If there was any question that housing unaffordability is the pressing issue of the moment, this November’s ballot, which by my count will have five housing measures for the voters’ consideration (more on them in a future column), should put any doubts to rest. Everyone seems to recognize that we are in a housing crisis; what we plainly do not agree on is the cause or the cure.
SPUR Executive Director Gabriel Metcalf recently blew up the interwebs with an article titled “What’s the Matter With San Francisco,” published on the Atlantic’s Citylab website on July 23. The thesis of the article, unsurprisingly consonant with the worldview of many of SPUR’s funders in the real estate and development community, is that San Francisco’s progressives, well-meaning but economically-confused as we are, have prevented the City from building the housing at all income levels that would have helped it avoid the current housing crisis. I, perhaps equally unsurprisingly, think that’s mostly nonsense.

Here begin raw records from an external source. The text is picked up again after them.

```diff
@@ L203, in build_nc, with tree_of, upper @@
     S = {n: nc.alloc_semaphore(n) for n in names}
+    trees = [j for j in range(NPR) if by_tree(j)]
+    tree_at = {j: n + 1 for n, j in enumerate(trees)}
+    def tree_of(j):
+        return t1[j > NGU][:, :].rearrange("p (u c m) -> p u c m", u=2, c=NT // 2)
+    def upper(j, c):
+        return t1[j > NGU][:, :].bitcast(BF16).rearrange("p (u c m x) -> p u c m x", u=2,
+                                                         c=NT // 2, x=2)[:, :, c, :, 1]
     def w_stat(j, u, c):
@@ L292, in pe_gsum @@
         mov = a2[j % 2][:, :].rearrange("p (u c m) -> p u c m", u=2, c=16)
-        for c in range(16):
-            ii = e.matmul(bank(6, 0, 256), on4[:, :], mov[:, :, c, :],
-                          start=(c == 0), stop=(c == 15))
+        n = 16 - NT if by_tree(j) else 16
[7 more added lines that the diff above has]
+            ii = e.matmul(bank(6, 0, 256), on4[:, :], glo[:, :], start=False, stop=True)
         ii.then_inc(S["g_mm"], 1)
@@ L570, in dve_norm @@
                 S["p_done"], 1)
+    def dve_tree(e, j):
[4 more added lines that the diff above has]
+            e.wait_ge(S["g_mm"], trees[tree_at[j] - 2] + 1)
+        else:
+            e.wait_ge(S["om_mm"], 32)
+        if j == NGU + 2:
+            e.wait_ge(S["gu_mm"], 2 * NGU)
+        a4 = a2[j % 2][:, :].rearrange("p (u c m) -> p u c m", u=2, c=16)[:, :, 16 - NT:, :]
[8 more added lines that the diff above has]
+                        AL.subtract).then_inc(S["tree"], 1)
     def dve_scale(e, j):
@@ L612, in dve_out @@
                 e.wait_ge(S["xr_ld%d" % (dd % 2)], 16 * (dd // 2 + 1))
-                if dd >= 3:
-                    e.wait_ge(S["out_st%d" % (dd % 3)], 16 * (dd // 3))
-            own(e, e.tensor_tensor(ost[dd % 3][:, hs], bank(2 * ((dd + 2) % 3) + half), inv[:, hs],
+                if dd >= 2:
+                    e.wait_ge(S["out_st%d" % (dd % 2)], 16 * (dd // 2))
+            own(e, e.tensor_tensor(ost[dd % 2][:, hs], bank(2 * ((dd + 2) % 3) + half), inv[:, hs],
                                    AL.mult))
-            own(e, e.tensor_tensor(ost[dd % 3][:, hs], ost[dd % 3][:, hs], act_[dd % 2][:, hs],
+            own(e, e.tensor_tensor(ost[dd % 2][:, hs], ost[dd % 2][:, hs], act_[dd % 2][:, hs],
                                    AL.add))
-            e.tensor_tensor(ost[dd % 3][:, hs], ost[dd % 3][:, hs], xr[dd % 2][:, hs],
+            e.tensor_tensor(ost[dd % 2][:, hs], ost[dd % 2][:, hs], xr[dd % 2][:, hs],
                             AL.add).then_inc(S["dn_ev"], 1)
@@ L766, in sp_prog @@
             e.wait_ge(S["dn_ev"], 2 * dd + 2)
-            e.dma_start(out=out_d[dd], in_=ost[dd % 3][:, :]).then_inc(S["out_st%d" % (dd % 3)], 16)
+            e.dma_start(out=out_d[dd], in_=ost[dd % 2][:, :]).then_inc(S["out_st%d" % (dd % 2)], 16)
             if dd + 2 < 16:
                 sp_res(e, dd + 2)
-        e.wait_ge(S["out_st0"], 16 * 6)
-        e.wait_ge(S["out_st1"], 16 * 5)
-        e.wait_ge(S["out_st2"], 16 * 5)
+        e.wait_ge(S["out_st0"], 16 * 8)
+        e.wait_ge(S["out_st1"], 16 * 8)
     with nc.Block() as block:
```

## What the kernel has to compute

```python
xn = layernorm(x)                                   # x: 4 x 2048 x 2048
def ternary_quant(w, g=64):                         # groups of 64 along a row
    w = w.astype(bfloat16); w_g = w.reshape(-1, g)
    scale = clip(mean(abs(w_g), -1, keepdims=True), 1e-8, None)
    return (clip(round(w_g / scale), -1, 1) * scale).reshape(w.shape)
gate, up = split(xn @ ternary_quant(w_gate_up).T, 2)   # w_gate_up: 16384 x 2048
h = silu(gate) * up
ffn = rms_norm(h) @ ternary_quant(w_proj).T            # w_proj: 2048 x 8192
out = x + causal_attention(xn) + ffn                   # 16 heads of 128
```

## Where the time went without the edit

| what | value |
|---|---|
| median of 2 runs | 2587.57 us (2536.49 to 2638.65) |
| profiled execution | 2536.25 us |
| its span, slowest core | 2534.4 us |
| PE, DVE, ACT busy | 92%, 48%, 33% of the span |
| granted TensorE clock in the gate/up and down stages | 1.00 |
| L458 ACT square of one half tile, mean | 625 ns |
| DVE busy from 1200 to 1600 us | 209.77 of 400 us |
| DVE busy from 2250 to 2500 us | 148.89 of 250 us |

As Tim Redmond reminded us on July 26 at 48hills.org, for much of those decades when Metcalf faults progressives for allegedly blocking housing, significant new residential construction wasn’t even on the City’s policy agenda. To the contrary, the City’s big land use fights were over office development, and it was often progressives who were fighting to preserve housing from being destroyed to create freeways and new office space. When the tide did finally turn and market demand for housing began to rise again, Redmond points out it was progressives on last decade’s Board of Supervisors who passed the Eastern Neighborhoods re-zoning and approved many of the entitlements that allowed the current construction boom in SOMA and throughout the City.
I appreciated one particularly thoughtful response to the Metcalf article from architect Mark Hogan, on his eponymously named website markasaurus.com. Hogan takes aim at the oft-repeated line that San Francisco should have been building 5,000 units a year for the past several decades to avoid the current crisis. As Hogan points out, it’s an absurd claim: “The math makes sense in the simplest way possible, but we all know that no developer is going to build those units at the bottom of a recession (and the economy is always cyclical), and nobody 25 years ago would have predicted the level of in-migration and income inequality we have right now—even taking the population boom that started in 1980 into account. Far more units than that have been permitted in each boom, and, in most cases, developers have declined to build them (or deferred them until the next cycle). The fact that they haven’t been built has more to do with economics than obstructionism.”
Metcalf’s real aim, of course, is not to settle a debate about how we got into our current housing mess as much as to strengthen the position of the development industry in the current boom. If blame for San Francisco’s current housing crisis can be laid at the feet of San Francisco’s market skeptics, perhaps we can finally acknowledge that government is best which governs least, and stop talking about moratoria or other similarly misguided efforts to ensure that existing communities share in the benefits of new development.
Wrong again. As Robert Cruikshank has written on Calitics (“Progressives Didn’t Cause the San Francisco Housing Crisis,” 7/23/15), laissez faire is not the solution to our contemporary housing woes: “Ultimately SF is at the leading edge of a problem that is now facing all U.S. cities. Urban America has become expensive. As we live in an era of increasing inequality, and in a time where macroeconomic policies favor investments that benefit the rich over those that benefit the poor or the middle, no market solution alone can solve the problem. Government will be needed to help solve the crisis—through rent control, through subsidies, through an expansion of public housing stock, and through facilitation of private sector housing stock too.” In other words, this is no time for progressives to get out of the way.
I will leave you, dear readers, with a bit of positive news out of City College: July 23 was the first business meeting of the (nearly) fully re-empowered Board of Trustees. Those who have been following developments at the College will remember that we started meeting again as a Board back in January after an involuntary year-and-a-half long hiatus imposed by the State Chancellor.
Since that time, we have gradually been re-assuming responsibility for various aspects of the College’s governance from the Special Trustee put in place by the State Chancellor at the height of the College’s accreditation crisis. On July 8, the State Board of Governors approved the State Chancellor’s re-appointment of the Special Trustee for an additional year, but now only with so-called “stay and rescind” powers. That is, he still has the authority to override Board decisions he determines would be catastrophic for either the College’s finances or its accreditation, but subject to that (admittedly significant) proviso, the Board is back in charge. Major challenges remain, of course, but we do seem to be making progress, and July 23 did mark an incremental victory for democracy and local control. At City College, we’ll take some incremental victories.
Rafael Mandelman is an attorney for the City of Oakland. He is also President of the City College of San Francisco Board of Trustees.